= Beginning of Section =

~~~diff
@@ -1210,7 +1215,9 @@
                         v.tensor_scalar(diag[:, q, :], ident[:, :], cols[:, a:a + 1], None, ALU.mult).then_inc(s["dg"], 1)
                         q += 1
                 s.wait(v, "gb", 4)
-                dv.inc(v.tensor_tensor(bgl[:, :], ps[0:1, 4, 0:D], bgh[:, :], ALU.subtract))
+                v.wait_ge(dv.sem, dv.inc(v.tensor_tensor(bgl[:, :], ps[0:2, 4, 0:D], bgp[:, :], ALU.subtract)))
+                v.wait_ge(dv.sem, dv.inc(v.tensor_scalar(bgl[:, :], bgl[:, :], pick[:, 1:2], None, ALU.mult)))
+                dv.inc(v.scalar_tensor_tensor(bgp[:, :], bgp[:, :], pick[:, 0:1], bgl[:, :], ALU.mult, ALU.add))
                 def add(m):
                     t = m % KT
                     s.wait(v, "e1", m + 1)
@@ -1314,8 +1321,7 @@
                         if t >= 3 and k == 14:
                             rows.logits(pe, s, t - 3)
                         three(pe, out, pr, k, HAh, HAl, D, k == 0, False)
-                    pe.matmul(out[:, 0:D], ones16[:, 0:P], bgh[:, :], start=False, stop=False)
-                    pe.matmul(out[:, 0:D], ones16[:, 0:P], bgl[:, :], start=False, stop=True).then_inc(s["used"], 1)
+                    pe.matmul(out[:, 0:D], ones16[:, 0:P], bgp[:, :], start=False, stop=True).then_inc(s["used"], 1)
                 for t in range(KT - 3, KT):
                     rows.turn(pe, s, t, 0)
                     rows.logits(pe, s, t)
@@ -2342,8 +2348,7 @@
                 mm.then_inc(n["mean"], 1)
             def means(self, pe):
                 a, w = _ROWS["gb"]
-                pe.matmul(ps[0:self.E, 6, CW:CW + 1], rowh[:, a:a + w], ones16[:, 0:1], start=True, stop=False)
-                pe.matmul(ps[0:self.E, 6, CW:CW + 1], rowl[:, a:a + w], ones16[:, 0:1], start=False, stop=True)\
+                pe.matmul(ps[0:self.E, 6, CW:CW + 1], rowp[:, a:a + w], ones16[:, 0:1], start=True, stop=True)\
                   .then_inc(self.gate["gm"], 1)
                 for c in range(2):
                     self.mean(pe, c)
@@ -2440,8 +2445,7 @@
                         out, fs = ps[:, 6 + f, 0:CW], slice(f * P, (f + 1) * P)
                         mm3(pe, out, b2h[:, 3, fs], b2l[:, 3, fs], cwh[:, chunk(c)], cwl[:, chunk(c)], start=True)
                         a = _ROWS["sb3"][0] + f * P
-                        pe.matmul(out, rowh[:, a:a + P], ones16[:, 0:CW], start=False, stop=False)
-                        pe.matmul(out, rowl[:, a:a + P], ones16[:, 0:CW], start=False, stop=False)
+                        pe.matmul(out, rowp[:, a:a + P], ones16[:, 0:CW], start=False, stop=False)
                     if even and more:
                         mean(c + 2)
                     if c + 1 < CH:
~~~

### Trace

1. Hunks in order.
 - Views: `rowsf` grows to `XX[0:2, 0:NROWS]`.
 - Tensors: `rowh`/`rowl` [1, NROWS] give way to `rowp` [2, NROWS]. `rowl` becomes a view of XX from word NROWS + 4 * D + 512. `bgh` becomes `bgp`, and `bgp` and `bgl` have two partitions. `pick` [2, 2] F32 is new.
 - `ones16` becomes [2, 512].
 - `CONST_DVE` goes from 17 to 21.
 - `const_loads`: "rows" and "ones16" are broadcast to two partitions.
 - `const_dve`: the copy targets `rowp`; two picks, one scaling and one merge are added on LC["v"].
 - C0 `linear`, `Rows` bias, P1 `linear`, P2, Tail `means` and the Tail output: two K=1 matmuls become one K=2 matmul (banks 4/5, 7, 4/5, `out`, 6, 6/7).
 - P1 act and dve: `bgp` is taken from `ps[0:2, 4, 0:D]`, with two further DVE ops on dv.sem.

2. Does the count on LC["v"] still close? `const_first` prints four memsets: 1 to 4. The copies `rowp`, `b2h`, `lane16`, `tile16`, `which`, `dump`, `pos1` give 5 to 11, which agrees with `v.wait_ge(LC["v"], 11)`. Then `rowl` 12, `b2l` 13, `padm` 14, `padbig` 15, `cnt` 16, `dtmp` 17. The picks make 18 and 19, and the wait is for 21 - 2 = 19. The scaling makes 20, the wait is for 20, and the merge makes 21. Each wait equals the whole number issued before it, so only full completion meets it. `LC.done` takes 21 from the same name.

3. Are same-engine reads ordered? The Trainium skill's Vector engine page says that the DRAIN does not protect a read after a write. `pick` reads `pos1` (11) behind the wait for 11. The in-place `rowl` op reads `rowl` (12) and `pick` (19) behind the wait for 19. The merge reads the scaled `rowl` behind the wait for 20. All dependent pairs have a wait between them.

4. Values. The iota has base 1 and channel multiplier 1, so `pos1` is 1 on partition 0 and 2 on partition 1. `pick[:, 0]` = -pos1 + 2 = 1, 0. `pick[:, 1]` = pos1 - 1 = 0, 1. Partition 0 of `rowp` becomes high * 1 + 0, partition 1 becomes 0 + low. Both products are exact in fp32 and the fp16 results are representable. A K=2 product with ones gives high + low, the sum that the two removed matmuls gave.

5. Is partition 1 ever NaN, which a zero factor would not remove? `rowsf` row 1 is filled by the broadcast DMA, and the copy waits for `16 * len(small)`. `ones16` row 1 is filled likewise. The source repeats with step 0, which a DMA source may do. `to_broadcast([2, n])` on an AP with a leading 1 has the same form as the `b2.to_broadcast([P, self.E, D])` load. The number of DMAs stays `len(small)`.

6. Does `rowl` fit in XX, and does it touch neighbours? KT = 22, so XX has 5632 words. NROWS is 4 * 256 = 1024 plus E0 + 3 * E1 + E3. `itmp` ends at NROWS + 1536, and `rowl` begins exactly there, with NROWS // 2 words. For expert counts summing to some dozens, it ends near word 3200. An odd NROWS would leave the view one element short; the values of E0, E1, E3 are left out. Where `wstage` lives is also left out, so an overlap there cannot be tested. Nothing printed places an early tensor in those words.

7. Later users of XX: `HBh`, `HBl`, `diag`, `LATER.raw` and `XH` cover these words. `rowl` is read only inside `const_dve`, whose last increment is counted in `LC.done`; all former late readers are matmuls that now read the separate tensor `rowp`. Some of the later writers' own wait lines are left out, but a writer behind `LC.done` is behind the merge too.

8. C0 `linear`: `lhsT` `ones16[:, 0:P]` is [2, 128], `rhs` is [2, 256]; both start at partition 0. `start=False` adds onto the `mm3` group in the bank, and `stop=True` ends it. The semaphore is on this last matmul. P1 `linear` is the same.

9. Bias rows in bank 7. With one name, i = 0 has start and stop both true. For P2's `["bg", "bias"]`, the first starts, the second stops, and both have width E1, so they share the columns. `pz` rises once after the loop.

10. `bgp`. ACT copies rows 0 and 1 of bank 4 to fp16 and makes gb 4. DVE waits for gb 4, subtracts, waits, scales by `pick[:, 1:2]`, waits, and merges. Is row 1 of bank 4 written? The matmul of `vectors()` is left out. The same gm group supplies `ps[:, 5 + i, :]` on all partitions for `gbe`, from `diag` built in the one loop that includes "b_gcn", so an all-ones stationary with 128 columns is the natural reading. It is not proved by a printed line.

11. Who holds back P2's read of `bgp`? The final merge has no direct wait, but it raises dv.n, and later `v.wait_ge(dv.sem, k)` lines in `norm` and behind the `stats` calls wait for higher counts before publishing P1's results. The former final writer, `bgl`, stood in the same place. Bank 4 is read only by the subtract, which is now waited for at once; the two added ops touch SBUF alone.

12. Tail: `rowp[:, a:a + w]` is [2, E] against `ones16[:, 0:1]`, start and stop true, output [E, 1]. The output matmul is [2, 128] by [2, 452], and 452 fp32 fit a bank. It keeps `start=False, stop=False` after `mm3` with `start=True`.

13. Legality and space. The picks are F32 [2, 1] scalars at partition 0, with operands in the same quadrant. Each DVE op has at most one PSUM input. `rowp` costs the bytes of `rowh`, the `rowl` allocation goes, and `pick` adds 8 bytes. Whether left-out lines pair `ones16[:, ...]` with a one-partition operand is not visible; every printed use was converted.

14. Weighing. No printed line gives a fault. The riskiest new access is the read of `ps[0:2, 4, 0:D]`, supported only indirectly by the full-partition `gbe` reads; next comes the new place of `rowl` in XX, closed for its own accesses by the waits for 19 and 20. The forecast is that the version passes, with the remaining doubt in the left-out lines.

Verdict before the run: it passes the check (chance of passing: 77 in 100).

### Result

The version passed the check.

= End of Section =

[Problem]
Each line in the data that holds the string "from" needs to be copied.

[Response area]
 - Tensors: `rowh`/`rowl` [1, NROWS] give way to `rowp` [2, NROWS]. `rowl` becomes a view of XX from word NROWS + 4 * D + 512. `bgh` becomes `bgp`, and `bgp` and `bgl` have two partitions. `pick` [2, 2] F32 is new.
 - `CONST_DVE` goes from 17 to 21.
 - P1 act and dve: `bgp` is taken from `ps[0:2, 4, 0:D]`, with two further DVE ops on dv.sem.
2. Does the count on LC["v"] still close? `const_first` prints four memsets: 1 to 4. The copies `rowp`, `b2h`, `lane16`, `tile16`, `which`, `dump`, `pos1` give 5 to 11, which agrees with `v.wait_ge(LC["v"], 11)`. Then `rowl` 12, `b2l` 13, `padm` 14, `padbig` 15, `cnt` 16, `dtmp` 17. The picks make 18 and 19, and the wait is for 21 - 2 = 19. The scaling makes 20, the wait is for 20, and the merge makes 21. Each wait equals the whole number issued before it, so only full completion meets it. `LC.done` takes 21 from the same name.
10. `bgp`. ACT copies rows 0 and 1 of bank 4 to fp16 and makes gb 4. DVE waits for gb 4, subtracts, waits, scales by `pick[:, 1:2]`, waits, and merges. Is row 1 of bank 4 written? The matmul of `vectors()` is left out. The same gm group supplies `ps[:, 5 + i, :]` on all partitions for `gbe`, from `diag` built in the one loop that includes "b_gcn", so an all-ones stationary with 128 columns is the natural reading. It is not proved by a printed line.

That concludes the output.